What is the role of merchandising in product discovery?
Merchandising shapes how shoppers explore products when they are not using search. It highlights new arrivals, bestsellers, and relevant categories to guide browsing behavior and inspire purchase decisions. Throughout this article, you will see that effective merchandising acts as a series of trust signals, helping shoppers feel confident in their choices. When executed well, it reduces friction and improves engagement. When executed poorly, it increases effort and lowers the likelihood of conversion.
Where should retailers start when improving product discovery performance?
Retailers should start with strong product data foundations. What does this look like? It’s about ensuring attributes are complete, titles and descriptions are structured, and taxonomy is consistent across channels. Once this foundation is established, retailers can optimize onsite search and merchandising to improve the shopper journey. The David Jones example shows that improving data quality first leads to better visibility, stronger engagement, and more efficient performance across both onsite and offsite channels.

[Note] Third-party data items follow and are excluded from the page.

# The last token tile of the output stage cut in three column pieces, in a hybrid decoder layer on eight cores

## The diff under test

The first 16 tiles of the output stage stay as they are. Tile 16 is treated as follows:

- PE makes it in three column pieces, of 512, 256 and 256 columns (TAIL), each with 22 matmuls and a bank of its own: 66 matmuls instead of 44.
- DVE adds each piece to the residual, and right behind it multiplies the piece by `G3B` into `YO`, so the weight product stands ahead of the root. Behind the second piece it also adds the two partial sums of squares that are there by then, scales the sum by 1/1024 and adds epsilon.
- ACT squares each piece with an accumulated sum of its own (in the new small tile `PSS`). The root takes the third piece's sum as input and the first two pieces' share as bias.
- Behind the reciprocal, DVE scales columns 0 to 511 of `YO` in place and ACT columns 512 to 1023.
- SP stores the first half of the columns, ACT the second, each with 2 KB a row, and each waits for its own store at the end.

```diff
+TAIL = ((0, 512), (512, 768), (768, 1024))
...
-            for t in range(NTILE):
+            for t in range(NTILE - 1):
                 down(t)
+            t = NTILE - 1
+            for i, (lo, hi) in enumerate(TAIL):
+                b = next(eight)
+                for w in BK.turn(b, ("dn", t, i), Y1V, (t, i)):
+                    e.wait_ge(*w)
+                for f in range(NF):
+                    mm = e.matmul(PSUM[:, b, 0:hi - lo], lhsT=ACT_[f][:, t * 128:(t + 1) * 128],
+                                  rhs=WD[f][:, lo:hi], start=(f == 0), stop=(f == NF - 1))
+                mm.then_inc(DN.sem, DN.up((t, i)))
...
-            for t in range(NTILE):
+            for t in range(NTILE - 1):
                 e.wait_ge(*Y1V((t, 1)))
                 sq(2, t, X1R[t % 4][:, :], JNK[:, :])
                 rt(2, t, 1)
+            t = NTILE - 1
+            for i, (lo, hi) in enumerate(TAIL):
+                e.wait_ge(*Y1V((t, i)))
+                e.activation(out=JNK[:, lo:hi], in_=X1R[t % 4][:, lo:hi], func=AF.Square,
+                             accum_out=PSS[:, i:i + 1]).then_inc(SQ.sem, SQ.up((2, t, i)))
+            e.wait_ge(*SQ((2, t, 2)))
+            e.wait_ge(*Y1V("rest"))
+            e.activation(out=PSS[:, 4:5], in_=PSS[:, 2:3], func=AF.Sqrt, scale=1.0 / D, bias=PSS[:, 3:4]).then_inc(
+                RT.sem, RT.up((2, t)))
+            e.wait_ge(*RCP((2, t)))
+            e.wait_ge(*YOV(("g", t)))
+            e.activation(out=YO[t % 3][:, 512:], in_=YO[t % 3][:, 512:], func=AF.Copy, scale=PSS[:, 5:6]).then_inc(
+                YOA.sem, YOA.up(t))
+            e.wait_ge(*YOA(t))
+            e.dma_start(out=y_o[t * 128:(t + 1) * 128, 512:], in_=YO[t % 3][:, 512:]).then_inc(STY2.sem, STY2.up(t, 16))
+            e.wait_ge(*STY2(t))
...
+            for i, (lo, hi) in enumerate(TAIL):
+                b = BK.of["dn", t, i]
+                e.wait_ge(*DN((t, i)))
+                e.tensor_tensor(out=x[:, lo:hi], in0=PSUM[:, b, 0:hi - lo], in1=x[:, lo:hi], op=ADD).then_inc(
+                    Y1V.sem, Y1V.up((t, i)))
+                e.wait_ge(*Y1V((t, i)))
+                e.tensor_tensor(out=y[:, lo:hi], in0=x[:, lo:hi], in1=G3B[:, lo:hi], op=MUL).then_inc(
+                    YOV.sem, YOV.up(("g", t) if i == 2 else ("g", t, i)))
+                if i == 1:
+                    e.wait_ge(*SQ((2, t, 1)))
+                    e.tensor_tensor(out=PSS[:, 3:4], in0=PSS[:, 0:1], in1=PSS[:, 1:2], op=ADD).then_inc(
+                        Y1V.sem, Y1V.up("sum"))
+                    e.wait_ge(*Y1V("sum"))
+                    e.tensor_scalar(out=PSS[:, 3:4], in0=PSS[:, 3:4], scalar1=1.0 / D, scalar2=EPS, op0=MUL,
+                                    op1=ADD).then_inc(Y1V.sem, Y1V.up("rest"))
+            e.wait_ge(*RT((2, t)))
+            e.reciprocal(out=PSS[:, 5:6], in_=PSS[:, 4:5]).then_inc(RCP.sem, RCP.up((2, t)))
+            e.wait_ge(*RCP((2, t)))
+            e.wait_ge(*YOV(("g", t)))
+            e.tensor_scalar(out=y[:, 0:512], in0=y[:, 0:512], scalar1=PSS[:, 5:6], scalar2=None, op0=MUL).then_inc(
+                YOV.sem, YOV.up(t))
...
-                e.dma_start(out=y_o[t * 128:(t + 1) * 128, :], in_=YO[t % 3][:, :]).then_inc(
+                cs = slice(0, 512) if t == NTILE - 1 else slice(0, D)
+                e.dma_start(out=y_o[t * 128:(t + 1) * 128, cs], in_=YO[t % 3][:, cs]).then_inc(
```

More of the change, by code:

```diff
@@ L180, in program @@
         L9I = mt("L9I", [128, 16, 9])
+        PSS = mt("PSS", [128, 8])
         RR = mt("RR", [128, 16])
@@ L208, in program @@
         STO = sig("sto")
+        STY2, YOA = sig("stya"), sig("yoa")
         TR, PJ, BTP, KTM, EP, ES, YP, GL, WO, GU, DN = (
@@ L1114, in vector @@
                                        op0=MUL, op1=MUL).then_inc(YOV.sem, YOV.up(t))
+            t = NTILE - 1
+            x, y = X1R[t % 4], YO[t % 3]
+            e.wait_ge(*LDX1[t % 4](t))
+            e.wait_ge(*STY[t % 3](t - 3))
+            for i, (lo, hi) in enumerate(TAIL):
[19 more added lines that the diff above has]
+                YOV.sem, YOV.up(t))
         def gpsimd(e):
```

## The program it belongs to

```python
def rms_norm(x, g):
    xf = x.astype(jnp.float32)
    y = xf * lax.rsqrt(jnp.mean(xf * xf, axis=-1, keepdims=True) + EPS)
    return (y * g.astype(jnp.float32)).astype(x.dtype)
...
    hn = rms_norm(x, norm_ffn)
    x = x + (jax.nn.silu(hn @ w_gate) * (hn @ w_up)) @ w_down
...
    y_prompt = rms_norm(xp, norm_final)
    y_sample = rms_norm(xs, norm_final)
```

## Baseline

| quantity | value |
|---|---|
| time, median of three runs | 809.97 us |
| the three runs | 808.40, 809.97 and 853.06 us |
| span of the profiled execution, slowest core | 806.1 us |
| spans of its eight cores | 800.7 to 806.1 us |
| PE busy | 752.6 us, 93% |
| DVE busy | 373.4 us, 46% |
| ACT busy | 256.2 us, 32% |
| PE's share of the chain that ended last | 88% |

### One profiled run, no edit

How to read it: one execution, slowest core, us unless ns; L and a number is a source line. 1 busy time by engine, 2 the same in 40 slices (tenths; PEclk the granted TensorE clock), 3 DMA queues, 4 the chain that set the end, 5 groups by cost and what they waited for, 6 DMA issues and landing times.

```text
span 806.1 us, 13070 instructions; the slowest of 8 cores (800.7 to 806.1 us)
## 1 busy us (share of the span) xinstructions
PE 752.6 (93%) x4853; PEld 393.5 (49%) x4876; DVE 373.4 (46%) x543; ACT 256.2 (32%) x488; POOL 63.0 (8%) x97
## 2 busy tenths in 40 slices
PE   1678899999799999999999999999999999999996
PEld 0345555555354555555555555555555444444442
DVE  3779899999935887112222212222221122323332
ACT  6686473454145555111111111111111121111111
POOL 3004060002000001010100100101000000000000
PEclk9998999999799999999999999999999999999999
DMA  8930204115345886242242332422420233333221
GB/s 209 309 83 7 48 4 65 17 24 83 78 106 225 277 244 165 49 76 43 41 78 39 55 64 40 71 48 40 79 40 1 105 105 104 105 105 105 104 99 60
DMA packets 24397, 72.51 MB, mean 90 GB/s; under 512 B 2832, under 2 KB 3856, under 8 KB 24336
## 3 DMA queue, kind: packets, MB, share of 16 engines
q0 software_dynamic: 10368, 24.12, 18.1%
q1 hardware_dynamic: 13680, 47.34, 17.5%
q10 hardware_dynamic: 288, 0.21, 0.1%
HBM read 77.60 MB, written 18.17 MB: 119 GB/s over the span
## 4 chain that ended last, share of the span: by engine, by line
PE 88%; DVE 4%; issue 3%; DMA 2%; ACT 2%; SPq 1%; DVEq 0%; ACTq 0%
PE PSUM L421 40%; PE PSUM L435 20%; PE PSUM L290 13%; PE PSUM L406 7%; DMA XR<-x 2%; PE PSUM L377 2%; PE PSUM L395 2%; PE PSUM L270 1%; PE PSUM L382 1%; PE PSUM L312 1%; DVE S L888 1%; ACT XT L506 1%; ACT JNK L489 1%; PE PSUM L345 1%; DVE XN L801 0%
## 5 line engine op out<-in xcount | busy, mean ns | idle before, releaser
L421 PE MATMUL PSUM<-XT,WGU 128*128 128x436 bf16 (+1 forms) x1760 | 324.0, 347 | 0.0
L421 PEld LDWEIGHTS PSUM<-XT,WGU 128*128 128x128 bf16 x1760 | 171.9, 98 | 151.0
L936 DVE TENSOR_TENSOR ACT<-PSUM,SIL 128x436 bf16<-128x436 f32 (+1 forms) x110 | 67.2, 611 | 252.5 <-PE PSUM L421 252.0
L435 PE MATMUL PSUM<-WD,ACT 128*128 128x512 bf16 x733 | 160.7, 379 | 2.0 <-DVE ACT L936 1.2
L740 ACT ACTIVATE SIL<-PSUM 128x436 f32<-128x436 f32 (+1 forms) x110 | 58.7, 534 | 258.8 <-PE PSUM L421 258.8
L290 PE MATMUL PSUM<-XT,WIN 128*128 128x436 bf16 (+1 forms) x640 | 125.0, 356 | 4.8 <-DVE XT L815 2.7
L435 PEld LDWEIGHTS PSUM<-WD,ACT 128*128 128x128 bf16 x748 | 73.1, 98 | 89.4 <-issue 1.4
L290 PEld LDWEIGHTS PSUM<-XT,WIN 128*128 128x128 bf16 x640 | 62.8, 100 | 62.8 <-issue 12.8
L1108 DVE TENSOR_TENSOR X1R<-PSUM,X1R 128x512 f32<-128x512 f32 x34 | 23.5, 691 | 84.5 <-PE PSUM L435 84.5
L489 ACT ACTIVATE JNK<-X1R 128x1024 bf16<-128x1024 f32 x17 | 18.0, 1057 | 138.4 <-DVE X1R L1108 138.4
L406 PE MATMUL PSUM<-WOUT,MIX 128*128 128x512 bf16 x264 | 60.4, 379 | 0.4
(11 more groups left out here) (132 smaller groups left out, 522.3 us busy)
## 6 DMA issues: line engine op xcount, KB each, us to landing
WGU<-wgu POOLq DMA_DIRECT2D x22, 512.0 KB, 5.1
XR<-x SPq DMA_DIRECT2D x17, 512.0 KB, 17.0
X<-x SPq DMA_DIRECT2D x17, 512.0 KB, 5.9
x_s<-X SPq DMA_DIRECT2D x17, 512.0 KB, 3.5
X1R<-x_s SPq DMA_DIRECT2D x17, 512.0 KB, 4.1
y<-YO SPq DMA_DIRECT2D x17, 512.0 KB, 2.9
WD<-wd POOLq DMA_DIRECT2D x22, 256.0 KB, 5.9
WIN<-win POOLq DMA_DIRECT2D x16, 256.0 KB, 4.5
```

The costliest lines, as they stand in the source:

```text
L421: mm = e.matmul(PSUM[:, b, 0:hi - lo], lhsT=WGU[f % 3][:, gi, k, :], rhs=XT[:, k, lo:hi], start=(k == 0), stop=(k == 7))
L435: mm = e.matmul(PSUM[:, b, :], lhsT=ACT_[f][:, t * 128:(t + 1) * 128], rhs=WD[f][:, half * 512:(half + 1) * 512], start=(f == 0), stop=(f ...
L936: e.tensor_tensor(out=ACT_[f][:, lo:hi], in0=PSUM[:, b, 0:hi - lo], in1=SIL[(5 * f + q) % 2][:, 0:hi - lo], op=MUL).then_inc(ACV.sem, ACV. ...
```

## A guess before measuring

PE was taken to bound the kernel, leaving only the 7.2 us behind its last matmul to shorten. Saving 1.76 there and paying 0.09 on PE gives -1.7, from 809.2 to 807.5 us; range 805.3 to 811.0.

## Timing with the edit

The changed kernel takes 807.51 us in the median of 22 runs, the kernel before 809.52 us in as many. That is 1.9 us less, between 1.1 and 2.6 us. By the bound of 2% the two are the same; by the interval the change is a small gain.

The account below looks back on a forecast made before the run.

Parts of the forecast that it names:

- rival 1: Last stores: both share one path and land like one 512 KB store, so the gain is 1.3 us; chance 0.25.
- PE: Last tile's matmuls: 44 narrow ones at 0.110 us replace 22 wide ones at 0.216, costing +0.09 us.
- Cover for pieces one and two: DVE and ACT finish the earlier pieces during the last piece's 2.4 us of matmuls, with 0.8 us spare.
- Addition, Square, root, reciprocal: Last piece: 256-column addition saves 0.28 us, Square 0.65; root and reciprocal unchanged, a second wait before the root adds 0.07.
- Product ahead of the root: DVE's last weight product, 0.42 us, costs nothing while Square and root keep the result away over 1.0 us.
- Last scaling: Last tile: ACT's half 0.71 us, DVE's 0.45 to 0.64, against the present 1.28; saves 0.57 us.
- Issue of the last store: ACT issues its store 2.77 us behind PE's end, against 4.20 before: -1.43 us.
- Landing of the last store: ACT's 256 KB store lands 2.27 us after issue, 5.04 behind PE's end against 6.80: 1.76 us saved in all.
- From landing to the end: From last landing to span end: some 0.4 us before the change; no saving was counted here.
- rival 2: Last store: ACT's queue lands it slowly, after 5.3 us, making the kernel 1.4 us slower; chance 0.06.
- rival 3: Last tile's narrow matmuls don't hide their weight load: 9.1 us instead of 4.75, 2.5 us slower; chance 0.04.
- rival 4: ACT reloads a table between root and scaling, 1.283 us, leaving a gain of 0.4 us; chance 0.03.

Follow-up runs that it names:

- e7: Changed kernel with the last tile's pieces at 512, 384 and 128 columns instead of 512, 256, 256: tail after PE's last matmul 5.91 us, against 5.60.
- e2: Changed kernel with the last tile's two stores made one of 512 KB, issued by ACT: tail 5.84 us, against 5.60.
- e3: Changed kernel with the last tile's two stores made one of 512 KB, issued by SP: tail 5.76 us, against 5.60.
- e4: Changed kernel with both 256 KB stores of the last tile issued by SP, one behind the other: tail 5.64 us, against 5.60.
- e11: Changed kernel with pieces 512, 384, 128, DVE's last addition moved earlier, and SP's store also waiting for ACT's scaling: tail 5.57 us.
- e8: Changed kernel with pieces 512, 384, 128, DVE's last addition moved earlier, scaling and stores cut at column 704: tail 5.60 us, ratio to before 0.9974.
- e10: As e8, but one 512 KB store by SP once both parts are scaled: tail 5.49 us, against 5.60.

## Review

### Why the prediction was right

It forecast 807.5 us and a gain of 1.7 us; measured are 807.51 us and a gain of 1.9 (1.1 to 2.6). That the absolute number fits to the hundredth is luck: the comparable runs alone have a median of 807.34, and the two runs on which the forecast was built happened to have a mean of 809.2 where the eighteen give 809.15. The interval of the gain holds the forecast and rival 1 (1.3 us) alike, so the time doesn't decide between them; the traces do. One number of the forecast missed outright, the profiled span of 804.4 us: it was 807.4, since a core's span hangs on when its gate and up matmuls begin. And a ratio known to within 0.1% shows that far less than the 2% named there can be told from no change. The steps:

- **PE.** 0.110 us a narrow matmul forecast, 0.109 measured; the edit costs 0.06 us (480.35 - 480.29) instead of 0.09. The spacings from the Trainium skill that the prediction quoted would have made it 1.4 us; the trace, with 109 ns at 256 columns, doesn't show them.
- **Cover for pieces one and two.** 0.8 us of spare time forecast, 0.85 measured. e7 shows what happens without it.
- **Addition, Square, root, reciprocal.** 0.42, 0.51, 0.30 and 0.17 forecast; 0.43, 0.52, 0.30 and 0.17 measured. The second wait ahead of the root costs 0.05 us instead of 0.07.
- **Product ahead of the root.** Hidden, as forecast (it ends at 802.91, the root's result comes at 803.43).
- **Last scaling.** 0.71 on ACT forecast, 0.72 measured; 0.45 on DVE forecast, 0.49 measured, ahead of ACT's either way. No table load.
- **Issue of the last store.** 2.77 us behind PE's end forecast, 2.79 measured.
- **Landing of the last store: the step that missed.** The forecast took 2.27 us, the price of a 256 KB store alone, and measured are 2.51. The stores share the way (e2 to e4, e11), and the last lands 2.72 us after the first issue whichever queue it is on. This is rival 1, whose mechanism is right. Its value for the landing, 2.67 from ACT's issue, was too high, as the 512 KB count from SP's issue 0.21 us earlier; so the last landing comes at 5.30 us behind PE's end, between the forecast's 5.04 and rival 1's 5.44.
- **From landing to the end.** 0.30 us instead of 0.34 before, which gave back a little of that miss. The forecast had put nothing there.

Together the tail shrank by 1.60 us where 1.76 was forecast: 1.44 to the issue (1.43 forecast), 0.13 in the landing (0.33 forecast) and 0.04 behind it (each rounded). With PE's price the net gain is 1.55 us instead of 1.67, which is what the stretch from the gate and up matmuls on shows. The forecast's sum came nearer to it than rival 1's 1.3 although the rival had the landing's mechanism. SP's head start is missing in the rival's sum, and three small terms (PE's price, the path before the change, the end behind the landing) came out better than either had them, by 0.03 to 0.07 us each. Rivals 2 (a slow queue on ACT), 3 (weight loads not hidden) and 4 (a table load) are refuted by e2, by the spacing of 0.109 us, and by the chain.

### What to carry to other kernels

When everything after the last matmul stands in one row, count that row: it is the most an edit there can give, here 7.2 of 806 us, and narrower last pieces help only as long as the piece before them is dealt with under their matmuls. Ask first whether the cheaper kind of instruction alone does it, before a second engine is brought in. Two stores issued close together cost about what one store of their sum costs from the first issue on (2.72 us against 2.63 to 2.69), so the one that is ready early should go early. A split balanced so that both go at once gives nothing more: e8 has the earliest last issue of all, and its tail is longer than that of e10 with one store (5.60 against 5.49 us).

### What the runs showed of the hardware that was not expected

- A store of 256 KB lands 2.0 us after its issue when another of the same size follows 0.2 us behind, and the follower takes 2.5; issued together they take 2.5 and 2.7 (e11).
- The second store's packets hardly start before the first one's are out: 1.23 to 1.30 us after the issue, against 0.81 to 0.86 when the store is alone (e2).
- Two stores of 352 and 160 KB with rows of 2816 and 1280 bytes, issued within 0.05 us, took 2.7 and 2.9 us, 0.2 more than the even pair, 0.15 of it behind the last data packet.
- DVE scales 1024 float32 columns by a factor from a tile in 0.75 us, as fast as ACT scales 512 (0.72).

How do product feeds, search, and merchandising work together to improve results?
Product feeds, search, and merchandising form a connected system that shapes the entire customer journey. Product feeds determine visibility across platforms, search helps shoppers find relevant products quickly, and merchandising guides discovery and exploration. When these elements are aligned, they create consistent relevance at every touchpoint. In the David Jones example, improvements to product data supported stronger discovery, while better search and merchandising reinforced trust and supported conversion.